I work in this field because I want to understand what makes us intelligent. It’s one of those frontiers of science where real progress is being made in our lifetimes. And when I write “this field” I mean brain science, not AI. (When people ask me what I do, I usually tell them “I study brains and make YouTube videos”.)

I’ve been studying non-biological (Bayesian) techniques and how they relate to HTM, and finally realized that this journey has already been taken by many people before me, and they either come out philosophically in one camp or the other:

  • biology
  • maths

The biology camp says:

Mathematical theories might tell us what a process is doing, but it cannot tell us how it does it.
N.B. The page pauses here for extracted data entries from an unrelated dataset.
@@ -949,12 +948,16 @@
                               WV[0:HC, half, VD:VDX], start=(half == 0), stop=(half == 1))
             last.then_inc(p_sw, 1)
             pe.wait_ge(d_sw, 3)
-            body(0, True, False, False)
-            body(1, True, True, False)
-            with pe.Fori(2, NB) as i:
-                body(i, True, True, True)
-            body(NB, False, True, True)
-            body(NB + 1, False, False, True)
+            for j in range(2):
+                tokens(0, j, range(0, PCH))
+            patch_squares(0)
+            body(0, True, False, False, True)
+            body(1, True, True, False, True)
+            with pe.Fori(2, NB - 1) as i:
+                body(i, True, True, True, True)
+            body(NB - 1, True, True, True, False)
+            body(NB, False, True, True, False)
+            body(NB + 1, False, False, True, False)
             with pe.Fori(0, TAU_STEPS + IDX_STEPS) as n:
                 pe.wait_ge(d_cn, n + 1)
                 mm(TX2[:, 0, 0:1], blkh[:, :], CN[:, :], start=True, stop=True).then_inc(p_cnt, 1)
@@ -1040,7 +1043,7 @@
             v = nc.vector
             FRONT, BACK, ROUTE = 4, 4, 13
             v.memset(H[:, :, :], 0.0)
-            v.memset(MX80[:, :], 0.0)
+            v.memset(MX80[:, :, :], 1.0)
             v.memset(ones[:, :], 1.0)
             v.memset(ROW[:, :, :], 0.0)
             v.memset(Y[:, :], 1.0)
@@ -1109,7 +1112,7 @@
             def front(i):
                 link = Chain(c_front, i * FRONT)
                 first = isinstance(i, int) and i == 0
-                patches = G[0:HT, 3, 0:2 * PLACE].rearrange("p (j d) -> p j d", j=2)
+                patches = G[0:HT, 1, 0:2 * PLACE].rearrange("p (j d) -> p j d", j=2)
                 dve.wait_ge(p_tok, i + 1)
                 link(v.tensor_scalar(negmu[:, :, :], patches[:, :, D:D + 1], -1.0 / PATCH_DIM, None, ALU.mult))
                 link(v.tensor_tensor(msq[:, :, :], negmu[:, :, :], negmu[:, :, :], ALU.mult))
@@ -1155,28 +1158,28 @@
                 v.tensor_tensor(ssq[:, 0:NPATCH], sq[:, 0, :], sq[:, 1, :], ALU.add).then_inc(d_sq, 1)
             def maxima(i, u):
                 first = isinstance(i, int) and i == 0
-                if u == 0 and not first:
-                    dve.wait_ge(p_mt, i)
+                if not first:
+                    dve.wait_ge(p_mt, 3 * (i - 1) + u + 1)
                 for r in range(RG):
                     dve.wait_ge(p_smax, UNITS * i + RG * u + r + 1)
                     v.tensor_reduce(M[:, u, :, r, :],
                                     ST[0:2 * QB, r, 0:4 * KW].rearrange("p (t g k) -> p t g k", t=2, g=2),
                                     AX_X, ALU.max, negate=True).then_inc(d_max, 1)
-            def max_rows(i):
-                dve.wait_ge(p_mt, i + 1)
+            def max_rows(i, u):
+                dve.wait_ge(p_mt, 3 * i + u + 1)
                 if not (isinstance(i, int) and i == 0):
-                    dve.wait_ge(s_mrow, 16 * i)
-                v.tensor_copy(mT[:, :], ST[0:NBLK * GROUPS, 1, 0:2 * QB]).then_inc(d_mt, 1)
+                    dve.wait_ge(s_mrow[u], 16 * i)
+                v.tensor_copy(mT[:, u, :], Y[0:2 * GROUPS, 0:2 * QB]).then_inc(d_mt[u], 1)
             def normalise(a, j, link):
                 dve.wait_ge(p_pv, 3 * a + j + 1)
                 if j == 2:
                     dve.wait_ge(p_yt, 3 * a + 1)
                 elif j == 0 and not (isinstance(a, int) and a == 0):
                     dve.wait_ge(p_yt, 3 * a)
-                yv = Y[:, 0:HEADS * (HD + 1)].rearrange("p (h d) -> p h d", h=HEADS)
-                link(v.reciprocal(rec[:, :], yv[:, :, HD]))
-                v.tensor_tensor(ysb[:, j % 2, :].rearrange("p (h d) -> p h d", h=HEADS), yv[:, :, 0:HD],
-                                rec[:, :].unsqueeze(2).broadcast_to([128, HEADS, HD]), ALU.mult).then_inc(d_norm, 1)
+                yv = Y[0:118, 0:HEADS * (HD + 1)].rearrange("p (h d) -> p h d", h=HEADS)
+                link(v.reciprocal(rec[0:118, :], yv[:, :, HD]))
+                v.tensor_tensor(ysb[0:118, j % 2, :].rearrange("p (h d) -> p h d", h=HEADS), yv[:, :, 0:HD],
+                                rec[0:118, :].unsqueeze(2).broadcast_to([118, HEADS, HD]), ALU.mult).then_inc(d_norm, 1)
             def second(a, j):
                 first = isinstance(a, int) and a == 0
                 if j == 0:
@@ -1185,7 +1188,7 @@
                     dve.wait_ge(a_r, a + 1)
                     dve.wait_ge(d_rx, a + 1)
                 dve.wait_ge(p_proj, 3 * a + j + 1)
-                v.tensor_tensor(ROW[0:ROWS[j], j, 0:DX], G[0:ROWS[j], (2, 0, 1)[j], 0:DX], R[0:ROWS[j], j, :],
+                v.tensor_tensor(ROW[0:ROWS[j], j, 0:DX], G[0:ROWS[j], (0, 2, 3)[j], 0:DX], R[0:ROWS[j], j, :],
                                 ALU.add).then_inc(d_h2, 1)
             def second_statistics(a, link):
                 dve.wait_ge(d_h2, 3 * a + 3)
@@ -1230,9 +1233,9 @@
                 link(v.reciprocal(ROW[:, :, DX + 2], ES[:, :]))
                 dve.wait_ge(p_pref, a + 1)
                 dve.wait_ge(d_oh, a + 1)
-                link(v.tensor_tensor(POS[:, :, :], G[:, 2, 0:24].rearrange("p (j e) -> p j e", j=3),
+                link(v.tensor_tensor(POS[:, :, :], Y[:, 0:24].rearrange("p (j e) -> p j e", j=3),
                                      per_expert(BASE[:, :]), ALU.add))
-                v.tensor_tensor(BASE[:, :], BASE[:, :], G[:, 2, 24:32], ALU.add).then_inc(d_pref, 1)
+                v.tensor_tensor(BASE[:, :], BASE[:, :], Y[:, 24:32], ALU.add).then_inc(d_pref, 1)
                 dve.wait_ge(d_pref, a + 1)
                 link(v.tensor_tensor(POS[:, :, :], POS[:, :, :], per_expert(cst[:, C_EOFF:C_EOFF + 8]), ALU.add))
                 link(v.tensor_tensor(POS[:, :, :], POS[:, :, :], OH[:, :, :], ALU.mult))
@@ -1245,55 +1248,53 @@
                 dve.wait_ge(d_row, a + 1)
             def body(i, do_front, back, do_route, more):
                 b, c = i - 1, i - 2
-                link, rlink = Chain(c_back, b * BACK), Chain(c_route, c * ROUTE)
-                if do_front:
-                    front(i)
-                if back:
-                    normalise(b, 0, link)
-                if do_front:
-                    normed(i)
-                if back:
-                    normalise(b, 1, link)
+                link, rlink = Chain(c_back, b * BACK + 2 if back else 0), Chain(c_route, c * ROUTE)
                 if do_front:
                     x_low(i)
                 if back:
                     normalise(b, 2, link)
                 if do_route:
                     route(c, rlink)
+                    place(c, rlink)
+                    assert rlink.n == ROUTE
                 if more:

We must understand the low-level neuronal communication techniques and circuits before we will understand.

The maths camp says:

Without proofs, all biology explorations are shots in the dark. There’s no need to understand the cellular level details if we can approximate processes and functions in a generic, provable way.

If you’re a member of this forum, you’re probably in the biology camp. But there are many more people in the maths camp.

Because “AGI” is an unsolved problem and there is no proof that either approach will be fruitful, we must establish a belief that one way is better or more likely to produce the desired goal than the other. And we all know how hard beliefs are to change in people.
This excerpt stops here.